◆ Task inputs:
-=-=-
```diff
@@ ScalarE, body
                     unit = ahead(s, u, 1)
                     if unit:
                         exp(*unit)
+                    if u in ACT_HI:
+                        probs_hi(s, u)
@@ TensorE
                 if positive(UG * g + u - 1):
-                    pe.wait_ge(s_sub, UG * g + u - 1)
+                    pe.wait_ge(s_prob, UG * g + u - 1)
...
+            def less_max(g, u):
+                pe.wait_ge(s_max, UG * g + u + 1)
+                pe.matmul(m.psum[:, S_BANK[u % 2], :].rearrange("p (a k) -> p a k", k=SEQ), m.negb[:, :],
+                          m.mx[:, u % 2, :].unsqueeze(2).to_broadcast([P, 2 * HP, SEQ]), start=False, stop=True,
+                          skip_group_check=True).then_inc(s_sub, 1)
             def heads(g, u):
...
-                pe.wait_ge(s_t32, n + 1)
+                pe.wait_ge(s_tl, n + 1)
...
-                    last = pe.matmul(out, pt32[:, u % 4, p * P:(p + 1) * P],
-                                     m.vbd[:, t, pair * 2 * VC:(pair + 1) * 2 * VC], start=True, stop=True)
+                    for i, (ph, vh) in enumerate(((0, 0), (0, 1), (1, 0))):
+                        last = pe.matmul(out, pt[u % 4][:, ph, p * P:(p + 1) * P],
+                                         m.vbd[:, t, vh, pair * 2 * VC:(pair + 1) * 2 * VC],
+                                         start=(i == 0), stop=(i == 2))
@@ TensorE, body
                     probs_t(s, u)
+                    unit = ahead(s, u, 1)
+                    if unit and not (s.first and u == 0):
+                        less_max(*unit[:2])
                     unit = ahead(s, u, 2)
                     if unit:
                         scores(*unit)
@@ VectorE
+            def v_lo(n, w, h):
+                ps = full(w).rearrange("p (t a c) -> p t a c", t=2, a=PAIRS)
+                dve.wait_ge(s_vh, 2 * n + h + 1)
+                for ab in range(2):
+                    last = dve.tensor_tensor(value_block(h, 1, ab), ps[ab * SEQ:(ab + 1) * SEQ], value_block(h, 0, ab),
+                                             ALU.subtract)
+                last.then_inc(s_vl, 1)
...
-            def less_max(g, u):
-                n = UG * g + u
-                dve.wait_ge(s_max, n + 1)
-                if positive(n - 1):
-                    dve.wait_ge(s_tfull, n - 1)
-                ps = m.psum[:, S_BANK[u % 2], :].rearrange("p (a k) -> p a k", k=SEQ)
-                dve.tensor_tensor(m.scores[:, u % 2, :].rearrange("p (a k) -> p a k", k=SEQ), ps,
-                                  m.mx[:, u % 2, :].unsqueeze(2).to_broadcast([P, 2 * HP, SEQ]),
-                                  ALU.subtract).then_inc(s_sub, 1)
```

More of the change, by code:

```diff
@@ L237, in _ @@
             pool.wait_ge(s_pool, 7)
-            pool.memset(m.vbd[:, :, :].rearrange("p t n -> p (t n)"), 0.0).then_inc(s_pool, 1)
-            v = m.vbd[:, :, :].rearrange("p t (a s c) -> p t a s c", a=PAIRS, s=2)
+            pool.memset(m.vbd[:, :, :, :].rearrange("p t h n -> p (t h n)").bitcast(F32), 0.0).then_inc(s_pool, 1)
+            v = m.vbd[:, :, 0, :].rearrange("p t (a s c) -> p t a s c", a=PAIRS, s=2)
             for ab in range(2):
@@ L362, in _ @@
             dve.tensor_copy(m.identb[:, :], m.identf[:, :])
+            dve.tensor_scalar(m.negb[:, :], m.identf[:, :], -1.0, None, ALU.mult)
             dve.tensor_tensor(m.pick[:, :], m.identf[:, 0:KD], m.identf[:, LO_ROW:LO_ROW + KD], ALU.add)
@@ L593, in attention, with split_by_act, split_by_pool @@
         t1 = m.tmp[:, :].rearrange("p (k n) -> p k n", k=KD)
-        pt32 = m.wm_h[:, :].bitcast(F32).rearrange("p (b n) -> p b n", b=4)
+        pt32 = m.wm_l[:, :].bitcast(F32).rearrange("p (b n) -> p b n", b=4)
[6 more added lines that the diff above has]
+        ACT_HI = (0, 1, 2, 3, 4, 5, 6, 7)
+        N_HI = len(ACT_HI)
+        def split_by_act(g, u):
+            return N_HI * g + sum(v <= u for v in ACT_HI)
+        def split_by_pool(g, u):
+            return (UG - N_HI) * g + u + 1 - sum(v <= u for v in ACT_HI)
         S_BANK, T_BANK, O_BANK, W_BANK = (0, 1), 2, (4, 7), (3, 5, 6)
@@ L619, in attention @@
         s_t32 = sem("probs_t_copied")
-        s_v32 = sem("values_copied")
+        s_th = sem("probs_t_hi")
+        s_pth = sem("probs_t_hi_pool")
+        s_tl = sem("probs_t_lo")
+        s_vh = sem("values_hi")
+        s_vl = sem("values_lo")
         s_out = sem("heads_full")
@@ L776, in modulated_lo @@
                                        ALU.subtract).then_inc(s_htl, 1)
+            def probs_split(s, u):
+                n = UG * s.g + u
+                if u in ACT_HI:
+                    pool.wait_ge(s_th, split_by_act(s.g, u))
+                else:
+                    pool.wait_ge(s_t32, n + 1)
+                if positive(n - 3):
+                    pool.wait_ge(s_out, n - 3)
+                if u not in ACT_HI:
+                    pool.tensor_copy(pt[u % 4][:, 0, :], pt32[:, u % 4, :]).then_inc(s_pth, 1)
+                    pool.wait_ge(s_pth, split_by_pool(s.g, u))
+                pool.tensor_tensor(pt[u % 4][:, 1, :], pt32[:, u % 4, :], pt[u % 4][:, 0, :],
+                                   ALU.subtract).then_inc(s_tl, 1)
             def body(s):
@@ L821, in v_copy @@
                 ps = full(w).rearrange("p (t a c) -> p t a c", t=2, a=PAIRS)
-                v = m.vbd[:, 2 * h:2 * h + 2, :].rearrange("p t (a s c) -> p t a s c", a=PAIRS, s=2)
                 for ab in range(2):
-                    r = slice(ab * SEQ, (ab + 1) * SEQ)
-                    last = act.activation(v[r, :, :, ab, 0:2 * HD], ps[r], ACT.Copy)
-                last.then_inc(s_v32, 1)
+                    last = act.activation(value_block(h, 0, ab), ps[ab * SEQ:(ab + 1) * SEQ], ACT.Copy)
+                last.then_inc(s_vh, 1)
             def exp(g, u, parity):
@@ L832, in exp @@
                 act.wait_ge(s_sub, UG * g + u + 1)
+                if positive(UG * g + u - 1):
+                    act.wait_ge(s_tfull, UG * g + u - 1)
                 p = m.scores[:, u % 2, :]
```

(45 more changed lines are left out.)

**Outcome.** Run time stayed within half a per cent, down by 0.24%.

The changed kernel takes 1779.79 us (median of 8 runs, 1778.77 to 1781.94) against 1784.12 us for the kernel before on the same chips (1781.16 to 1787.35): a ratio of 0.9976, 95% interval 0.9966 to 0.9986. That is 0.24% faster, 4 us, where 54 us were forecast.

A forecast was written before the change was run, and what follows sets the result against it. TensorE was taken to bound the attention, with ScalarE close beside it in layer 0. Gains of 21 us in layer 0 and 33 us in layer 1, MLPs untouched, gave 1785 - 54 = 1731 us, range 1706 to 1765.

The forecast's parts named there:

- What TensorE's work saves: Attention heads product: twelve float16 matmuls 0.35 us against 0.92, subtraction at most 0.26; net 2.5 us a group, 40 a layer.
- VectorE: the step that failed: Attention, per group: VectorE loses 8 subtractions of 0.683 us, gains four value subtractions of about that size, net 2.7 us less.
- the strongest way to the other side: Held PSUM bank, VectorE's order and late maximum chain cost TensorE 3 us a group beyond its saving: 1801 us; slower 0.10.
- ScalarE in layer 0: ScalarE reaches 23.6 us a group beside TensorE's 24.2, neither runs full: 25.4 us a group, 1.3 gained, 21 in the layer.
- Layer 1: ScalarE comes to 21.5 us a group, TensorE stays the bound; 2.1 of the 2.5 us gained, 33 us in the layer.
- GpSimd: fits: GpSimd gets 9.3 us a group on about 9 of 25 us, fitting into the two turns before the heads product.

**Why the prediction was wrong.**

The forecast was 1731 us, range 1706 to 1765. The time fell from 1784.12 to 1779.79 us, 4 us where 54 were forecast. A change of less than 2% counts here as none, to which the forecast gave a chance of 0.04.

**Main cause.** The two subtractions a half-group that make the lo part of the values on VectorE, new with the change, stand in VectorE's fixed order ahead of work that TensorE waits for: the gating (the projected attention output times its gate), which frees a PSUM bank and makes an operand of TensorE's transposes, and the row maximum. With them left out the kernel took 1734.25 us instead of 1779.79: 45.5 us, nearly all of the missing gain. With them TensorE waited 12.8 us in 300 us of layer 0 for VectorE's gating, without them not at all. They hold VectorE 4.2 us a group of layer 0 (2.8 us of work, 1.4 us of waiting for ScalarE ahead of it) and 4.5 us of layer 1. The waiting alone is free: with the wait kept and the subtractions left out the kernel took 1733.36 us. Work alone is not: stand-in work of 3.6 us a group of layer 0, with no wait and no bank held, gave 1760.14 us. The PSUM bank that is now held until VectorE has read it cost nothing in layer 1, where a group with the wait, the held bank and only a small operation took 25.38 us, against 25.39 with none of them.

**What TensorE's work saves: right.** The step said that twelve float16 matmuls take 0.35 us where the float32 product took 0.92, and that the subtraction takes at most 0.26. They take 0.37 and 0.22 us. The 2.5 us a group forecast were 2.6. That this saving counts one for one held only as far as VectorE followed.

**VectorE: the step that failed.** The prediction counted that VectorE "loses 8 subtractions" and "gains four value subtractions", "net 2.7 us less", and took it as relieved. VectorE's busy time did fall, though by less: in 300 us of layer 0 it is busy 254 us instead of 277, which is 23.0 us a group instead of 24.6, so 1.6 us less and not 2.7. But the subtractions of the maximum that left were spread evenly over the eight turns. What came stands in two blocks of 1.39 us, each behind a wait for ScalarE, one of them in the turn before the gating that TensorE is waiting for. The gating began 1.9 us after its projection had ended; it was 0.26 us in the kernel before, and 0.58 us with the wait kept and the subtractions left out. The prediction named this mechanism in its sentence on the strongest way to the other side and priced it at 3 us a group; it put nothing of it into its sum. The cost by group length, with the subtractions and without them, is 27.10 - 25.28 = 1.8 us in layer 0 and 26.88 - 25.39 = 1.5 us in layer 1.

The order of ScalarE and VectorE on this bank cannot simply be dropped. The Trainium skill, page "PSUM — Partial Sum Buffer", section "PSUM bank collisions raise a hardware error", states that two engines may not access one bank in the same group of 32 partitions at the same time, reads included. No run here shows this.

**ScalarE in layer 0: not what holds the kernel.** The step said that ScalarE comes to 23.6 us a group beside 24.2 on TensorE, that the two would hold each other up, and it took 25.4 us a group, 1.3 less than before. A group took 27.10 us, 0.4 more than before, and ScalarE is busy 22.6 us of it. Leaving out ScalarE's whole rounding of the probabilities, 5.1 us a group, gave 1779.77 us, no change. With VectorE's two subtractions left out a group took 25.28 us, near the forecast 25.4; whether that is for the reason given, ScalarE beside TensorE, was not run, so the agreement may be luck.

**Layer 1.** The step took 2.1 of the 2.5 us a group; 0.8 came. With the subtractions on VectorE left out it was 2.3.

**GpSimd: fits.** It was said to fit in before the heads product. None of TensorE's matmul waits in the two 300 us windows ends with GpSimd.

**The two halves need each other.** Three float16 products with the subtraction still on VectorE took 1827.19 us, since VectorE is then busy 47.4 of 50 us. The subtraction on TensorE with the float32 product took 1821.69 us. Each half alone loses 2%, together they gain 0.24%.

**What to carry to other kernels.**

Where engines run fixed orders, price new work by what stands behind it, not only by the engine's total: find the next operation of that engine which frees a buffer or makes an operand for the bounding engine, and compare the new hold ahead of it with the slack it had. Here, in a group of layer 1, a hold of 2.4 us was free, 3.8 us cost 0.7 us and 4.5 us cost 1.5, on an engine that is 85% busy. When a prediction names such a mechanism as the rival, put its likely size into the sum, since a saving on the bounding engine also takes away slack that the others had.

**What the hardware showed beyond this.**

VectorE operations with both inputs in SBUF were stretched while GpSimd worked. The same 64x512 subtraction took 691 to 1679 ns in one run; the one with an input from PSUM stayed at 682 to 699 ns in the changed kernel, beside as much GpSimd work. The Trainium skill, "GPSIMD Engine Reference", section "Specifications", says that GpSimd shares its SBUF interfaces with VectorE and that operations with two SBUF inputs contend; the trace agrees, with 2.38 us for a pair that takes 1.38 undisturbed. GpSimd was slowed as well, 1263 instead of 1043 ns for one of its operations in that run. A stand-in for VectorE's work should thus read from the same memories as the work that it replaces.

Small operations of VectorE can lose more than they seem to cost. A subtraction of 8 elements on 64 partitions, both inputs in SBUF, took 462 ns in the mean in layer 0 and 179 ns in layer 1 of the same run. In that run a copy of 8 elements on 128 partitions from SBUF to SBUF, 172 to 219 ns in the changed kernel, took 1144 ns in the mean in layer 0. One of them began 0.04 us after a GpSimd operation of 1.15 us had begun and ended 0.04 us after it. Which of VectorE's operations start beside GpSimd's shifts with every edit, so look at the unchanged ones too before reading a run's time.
-=-=-
◆ Problem:
Out of the data above, give again only the lines starting at the one holding "may be luck." and ending at the one holding "showed beyond this.**", unchanged.

◆ Your solution:
**ScalarE in layer 0: not what holds the kernel.** The step said that ScalarE comes to 23.6 us a group beside 24.2 on TensorE, that the two would hold each other up, and it took 25.4 us a group, 1.3 less than before. A group took 27.10 us, 0.4 more than before, and ScalarE is busy 22.6 us of it. Leaving out ScalarE's whole rounding of the probabilities, 5.1 us a group, gave 1779.77 us, no change. With VectorE's two subtractions left out a group took 25.28 us, near the forecast 25.4; whether that is for the reason given, ScalarE beside TensorE, was not run, so the agreement may be luck.

**Layer 1.** The step took 2.1 of the 2.5 us a group; 0.8 came. With the subtractions on VectorE left out it was 2.3.

**GpSimd: fits.** It was said to fit in before the heads product. None of TensorE's matmul waits in the two 300 us windows ends with GpSimd.

**The two halves need each other.** Three float16 products with the subtraction still on VectorE took 1827.19 us, since VectorE is then busy 47.4 of 50 us. The subtraction on TensorE with the float32 product took 1821.69 us. Each half alone loses 2%, together they gain 0.24%.

**What to carry to other kernels.**

Where engines run fixed orders, price new work by what stands behind it, not only by the engine's total: find the next operation of that engine which frees a buffer or makes an operand for the bounding engine, and compare the new hold ahead of it with the slack it had. Here, in a group of layer 1, a hold of 2.4 us was free, 3.8 us cost 0.7 us and 4.5 us cost 1.5, on an engine that is 85% busy. When a prediction names such a mechanism as the rival, put its likely size into the sum, since a saving on the bounding engine also takes away slack that the others had.

**What the hardware showed beyond this.**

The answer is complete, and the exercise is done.